• [The task]:
Your answer must be every record below, written out exactly as it appears.

• [Stored entries]:

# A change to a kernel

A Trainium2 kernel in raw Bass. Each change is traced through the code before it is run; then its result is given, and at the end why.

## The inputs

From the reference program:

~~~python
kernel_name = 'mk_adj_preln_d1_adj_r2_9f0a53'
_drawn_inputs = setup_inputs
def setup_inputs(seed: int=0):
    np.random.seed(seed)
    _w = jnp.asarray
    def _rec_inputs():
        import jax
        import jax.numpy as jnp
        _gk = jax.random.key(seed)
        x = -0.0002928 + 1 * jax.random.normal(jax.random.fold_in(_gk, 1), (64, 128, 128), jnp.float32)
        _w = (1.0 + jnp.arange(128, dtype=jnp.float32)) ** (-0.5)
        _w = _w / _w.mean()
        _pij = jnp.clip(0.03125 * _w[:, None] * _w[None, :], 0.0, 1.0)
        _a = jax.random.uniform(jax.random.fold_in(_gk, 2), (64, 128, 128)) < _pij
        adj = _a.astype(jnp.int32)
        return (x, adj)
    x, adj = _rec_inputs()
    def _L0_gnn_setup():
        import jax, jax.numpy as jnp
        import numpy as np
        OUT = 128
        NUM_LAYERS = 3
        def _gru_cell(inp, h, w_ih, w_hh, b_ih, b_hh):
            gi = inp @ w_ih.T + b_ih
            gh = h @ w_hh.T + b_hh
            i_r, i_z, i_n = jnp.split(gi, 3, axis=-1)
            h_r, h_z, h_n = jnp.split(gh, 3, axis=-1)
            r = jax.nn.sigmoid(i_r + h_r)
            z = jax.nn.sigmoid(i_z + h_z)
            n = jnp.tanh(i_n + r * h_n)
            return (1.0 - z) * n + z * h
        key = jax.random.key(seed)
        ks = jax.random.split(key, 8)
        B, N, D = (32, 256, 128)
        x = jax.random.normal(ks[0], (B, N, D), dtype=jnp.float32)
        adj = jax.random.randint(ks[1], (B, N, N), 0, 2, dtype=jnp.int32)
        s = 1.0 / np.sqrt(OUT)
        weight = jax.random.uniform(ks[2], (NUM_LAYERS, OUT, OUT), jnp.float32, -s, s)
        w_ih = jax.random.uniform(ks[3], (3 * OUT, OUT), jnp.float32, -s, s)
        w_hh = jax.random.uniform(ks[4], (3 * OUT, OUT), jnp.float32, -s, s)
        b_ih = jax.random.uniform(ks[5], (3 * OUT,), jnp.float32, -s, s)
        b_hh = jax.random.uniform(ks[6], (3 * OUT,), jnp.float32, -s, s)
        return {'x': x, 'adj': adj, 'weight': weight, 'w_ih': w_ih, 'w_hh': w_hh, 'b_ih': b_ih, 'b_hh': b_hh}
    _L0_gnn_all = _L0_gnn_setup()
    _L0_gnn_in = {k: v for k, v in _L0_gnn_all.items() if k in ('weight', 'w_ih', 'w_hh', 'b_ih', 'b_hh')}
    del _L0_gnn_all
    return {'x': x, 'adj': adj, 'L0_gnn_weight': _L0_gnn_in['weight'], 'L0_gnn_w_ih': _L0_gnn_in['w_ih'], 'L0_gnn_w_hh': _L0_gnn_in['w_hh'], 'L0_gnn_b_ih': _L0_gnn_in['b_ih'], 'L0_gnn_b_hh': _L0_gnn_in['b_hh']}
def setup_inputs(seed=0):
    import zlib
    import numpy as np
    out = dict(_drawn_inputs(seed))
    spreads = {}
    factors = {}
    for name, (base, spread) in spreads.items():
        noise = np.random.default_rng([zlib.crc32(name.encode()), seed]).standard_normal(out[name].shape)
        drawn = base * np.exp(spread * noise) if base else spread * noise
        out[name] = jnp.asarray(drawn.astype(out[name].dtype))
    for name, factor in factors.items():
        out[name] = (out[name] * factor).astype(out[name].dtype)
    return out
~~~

• [Answer for this exercise]:
# A change to a kernel

A Trainium2 kernel in raw Bass. Each change is traced through the code before it is run; then its result is given, and at the end why.

## The inputs

From the reference program:

~~~python
kernel_name = 'mk_adj_preln_d1_adj_r2_9f0a53'
_drawn_inputs = setup_inputs
def setup_inputs(seed: int=0):
    np.random.seed(seed)
    _w = jnp.asarray
    def _rec_inputs():
        import jax
        import jax.numpy as jnp
        _gk = jax.random.key(seed)
        x = -0.0002928 + 1 * jax.random.normal(jax.random.fold_in(_gk, 1), (64, 128, 128), jnp.float32)
        _w = (1.0 + jnp.arange(128, dtype=jnp.float32)) ** (-0.5)
        _w = _w / _w.mean()
        _pij = jnp.clip(0.03125 * _w[:, None] * _w[None, :], 0.0, 1.0)
        _a = jax.random.uniform(jax.random.fold_in(_gk, 2), (64, 128, 128)) < _pij
        adj = _a.astype(jnp.int32)
        return (x, adj)
    x, adj = _rec_inputs()
    def _L0_gnn_setup():
        import jax, jax.numpy as jnp
        import numpy as np
        OUT = 128
        NUM_LAYERS = 3
        def _gru_cell(inp, h, w_ih, w_hh, b_ih, b_hh):
            gi = inp @ w_ih.T + b_ih
            gh = h @ w_hh.T + b_hh
            i_r, i_z, i_n = jnp.split(gi, 3, axis=-1)
            h_r, h_z, h_n = jnp.split(gh, 3, axis=-1)
            r = jax.nn.sigmoid(i_r + h_r)
            z = jax.nn.sigmoid(i_z + h_z)
            n = jnp.tanh(i_n + r * h_n)
            return (1.0 - z) * n + z * h
        key = jax.random.key(seed)
        ks = jax.random.split(key, 8)
        B, N, D = (32, 256, 128)
        x = jax.random.normal(ks[0], (B, N, D), dtype=jnp.float32)
        adj = jax.random.randint(ks[1], (B, N, N), 0, 2, dtype=jnp.int32)
        s = 1.0 / np.sqrt(OUT)
        weight = jax.random.uniform(ks[2], (NUM_LAYERS, OUT, OUT), jnp.float32, -s, s)
        w_ih = jax.random.uniform(ks[3], (3 * OUT, OUT), jnp.float32, -s, s)
        w_hh = jax.random.uniform(ks[4], (3 * OUT, OUT), jnp.float32, -s, s)
        b_ih = jax.random.uniform(ks[5], (3 * OUT,), jnp.float32, -s, s)
        b_hh = jax.random.uniform(ks[6], (3 * OUT,), jnp.float32, -s, s)
        return {'x': x, 'adj': adj, 'weight': weight, 'w_ih': w_ih, 'w_hh': w_hh, 'b_ih': b_ih, 'b_hh': b_hh}
    _L0_gnn_all = _L0_gnn_setup()
    _L0_gnn_in = {k: v for k, v in _L0_gnn_all.items() if k in ('weight', 'w_ih', 'w_hh', 'b_ih', 'b_hh')}
    del _L0_gnn_all
    return {'x': x, 'adj': adj, 'L0_gnn_weight': _L0_gnn_in['weight'], 'L0_gnn_w_ih': _L0_gnn_in['w_ih'], 'L0_gnn_w_hh': _L0_gnn_in['w_hh'], 'L0_gnn_b_ih': _L0_gnn_in['b_ih'], 'L0_gnn_b_hh': _L0_gnn_in['b_hh']}
def setup_inputs(seed=0):
    import zlib
    import numpy as np
    out = dict(_drawn_inputs(seed))
    spreads = {}
    factors = {}
    for name, (base, spread) in spreads.items():
        noise = np.random.default_rng([zlib.crc32(name.encode()), seed]).standard_normal(out[name].shape)
        drawn = base * np.exp(spread * noise) if base else spread * noise
        out[name] = jnp.asarray(drawn.astype(out[name].dtype))
    for name, factor in factors.items():
        out[name] = (out[name] * factor).astype(out[name].dtype)
    return out
~~~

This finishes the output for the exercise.